1st passage through the for loop → ­1 comparison and possible assignment.

2nd passage through the for loop → ­2 comparison and possible assignment.

N­ - 1 passage through the for loop → N - 1 comparison and possible assignment.

if C is the constant time required for one comparison, one assignment, loop condition checking and increment of j then total time → C*( N­ - 1 + N­ - 2 + ... + 2 + 1 )

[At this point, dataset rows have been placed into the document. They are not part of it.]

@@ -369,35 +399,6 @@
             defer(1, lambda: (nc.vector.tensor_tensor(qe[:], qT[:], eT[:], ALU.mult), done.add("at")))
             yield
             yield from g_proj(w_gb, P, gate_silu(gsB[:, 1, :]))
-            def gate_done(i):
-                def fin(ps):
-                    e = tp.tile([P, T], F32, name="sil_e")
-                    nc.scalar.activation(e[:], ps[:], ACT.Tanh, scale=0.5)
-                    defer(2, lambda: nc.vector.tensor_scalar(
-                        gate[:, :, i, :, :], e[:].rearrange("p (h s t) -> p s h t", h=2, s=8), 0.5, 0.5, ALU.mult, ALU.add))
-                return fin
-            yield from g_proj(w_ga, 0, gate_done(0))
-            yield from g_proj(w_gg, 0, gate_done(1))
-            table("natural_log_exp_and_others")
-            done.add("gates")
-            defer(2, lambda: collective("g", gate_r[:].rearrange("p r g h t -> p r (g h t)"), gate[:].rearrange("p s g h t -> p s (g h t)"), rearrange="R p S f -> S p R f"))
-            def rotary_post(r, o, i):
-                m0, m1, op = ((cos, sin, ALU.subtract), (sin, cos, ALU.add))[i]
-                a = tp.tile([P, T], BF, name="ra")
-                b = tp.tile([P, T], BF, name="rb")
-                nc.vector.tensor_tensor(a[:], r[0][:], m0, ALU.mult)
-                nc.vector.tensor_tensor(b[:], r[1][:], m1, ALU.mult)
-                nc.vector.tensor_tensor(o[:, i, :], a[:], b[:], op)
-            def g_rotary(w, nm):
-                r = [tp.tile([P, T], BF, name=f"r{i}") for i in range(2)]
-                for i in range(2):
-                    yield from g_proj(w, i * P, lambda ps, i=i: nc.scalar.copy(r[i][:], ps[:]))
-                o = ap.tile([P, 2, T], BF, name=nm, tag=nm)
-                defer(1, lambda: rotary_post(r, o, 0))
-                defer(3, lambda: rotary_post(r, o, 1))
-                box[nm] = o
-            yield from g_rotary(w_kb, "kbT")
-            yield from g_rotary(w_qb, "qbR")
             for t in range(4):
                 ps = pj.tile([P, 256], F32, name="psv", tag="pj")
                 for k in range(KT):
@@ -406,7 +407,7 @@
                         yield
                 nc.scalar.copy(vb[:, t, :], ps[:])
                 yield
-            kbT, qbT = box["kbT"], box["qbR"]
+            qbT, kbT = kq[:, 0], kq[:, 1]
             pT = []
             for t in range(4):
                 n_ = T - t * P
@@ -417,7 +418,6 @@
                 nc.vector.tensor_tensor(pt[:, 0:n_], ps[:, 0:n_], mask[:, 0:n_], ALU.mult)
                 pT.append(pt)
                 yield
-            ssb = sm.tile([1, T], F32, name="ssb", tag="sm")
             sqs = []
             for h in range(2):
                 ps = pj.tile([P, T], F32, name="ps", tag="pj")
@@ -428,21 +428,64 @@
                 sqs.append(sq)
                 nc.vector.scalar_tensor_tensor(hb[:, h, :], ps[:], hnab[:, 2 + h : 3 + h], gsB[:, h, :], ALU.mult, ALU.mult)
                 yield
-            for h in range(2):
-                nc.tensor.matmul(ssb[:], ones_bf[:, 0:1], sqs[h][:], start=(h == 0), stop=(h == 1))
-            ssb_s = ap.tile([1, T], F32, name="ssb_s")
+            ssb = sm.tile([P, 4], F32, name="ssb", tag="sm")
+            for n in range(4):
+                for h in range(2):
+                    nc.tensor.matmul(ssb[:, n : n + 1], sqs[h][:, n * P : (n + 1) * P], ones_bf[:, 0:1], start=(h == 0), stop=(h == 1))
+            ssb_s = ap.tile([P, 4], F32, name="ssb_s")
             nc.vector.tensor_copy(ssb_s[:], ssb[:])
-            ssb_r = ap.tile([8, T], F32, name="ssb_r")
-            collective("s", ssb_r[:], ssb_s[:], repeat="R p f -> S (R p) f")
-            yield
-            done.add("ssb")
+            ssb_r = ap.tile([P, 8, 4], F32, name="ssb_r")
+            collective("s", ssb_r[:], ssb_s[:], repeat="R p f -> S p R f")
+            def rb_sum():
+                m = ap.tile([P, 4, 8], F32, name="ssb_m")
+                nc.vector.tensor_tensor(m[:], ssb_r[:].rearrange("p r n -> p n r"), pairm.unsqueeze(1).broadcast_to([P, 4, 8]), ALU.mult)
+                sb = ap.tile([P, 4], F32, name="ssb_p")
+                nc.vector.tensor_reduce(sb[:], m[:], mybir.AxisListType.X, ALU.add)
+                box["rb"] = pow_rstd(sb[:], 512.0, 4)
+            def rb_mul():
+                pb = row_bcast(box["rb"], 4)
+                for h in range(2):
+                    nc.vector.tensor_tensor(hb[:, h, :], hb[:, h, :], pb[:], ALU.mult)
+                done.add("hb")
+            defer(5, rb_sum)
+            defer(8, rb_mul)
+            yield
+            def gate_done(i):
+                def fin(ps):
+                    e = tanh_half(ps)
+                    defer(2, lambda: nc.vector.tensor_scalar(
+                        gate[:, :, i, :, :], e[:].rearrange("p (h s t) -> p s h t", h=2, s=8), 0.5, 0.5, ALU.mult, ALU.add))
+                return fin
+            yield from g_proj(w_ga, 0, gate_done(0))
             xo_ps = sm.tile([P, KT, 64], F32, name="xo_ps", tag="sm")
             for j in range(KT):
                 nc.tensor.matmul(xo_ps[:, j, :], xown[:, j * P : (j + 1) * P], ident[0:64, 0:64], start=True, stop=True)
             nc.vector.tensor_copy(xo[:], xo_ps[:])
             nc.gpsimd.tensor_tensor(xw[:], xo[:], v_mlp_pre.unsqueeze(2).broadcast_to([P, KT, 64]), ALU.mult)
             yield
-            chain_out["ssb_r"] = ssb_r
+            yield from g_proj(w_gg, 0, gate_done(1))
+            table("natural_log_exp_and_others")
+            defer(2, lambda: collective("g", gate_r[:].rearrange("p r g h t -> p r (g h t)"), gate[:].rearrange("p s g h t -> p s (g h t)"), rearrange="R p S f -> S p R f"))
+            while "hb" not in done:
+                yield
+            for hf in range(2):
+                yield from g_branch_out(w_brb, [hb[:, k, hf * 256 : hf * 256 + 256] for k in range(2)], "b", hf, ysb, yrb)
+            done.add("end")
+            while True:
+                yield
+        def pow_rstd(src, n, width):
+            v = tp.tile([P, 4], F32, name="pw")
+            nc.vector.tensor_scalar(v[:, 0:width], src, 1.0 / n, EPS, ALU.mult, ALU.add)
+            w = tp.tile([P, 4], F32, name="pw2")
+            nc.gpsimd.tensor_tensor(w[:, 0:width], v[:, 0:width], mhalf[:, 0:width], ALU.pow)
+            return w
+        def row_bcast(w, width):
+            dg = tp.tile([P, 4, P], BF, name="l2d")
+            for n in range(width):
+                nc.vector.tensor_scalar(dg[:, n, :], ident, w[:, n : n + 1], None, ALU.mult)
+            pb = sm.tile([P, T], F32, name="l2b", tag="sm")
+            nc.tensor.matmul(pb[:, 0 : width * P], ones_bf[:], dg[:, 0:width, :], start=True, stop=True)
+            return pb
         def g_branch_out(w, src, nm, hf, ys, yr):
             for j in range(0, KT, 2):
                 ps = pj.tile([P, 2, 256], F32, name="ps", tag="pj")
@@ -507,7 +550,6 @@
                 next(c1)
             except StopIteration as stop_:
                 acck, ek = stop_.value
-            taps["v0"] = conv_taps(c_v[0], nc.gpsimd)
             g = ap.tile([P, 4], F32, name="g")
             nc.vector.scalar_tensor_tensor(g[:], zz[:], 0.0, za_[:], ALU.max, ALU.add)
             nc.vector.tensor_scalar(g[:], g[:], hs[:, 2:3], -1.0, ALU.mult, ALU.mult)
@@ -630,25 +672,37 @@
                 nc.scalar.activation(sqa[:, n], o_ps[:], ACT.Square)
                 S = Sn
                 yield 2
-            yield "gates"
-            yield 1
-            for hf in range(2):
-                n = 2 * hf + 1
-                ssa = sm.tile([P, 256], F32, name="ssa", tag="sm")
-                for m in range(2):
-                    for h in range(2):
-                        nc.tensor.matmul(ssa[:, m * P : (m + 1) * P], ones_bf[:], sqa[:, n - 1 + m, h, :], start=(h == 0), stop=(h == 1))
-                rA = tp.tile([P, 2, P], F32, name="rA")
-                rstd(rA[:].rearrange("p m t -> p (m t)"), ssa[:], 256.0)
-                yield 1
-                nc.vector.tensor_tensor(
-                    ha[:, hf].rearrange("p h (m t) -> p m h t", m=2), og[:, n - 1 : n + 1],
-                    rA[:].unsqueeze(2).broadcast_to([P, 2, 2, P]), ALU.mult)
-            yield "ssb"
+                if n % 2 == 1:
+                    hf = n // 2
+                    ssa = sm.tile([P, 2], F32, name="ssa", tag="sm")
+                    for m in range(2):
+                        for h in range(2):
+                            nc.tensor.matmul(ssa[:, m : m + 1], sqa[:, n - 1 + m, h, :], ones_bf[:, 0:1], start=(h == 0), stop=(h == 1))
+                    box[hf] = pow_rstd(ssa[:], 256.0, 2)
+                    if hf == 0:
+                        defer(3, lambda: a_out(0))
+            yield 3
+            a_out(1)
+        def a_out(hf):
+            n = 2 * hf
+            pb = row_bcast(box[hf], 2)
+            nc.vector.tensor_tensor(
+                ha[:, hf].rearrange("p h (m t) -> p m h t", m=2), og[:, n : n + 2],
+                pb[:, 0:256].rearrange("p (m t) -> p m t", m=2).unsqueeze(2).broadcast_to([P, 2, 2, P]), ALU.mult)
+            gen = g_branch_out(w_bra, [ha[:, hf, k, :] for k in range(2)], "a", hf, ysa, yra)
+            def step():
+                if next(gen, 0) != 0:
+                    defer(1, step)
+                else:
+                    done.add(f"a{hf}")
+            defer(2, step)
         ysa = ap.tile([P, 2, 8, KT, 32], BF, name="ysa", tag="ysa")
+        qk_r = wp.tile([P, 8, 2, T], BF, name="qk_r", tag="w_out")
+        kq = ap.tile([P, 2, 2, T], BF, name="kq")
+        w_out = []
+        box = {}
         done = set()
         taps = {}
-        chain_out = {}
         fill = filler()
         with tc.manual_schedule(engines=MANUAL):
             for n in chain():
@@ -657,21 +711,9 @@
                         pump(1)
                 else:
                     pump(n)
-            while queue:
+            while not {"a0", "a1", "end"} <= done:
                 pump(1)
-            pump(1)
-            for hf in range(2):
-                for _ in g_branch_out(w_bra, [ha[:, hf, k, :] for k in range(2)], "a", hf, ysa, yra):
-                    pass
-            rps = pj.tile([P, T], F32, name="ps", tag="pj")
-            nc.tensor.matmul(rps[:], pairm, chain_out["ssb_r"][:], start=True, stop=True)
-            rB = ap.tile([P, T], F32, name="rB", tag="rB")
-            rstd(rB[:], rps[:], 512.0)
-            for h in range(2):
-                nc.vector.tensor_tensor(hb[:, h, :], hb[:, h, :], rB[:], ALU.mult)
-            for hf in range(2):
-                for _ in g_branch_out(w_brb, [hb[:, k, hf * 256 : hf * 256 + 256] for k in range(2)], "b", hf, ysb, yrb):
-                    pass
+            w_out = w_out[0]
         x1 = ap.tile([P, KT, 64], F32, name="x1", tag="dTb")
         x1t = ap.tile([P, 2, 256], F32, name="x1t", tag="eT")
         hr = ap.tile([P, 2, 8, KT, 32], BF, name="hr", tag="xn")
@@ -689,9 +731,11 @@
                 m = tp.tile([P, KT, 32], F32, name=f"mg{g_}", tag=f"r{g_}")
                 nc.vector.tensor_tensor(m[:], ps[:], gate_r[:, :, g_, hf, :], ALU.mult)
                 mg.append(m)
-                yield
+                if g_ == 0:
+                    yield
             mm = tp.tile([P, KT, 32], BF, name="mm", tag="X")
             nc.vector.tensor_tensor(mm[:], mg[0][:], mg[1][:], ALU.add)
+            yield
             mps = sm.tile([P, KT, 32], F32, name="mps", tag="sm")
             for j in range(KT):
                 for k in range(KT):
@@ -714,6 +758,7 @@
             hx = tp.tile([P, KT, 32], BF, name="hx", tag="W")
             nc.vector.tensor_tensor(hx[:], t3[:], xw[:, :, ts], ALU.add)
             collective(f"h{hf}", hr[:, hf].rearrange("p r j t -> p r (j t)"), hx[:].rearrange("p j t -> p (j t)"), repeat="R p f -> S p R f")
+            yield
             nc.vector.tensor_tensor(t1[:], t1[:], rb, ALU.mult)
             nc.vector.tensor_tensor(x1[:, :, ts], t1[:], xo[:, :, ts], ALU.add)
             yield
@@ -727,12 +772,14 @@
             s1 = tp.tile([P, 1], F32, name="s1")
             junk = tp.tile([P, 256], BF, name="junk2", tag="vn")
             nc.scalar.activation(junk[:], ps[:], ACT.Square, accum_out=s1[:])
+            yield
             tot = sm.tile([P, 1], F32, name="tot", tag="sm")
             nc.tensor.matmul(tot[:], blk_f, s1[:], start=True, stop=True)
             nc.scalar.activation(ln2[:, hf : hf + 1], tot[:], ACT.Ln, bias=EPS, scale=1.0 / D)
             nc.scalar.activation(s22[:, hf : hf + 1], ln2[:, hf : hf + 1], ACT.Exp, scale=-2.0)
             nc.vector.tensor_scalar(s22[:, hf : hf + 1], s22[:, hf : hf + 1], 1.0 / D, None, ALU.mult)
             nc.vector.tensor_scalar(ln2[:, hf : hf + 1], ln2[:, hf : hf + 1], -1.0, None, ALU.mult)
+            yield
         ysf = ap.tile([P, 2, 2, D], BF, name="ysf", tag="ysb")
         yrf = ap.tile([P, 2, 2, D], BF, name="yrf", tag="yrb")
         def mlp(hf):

Let K be the total cost for assignment of tmp variable and N variable and checking condition of on i then → K(N­ - 1) as outer loop is executed for N - ­1 time max

so final cost → C*( N (N­ - 1) /2 ) + K (N­ - 1) + K1 ~ O (N ^2)

K1 being some extra cost of initialization and other stuffs.

Now the extra space complexity is → c* 1 as only one extra variable last is used → O(1).

From this analysis it seems that insertion sort is no better than Bubble or selection sort in case of worst case. But given the property of the the Sample Data, we have partially sorted array with little number of inversion, thus leading to better performance of this algorithm.

Insertion sort propose the solution that most likely be used as the final solution, but in the next and final post of our TRIVIAL SORTING ALGORITHMS series, we will look in to the generic case of Insertion Sort also known as Shell Sort as our final and most viable solution.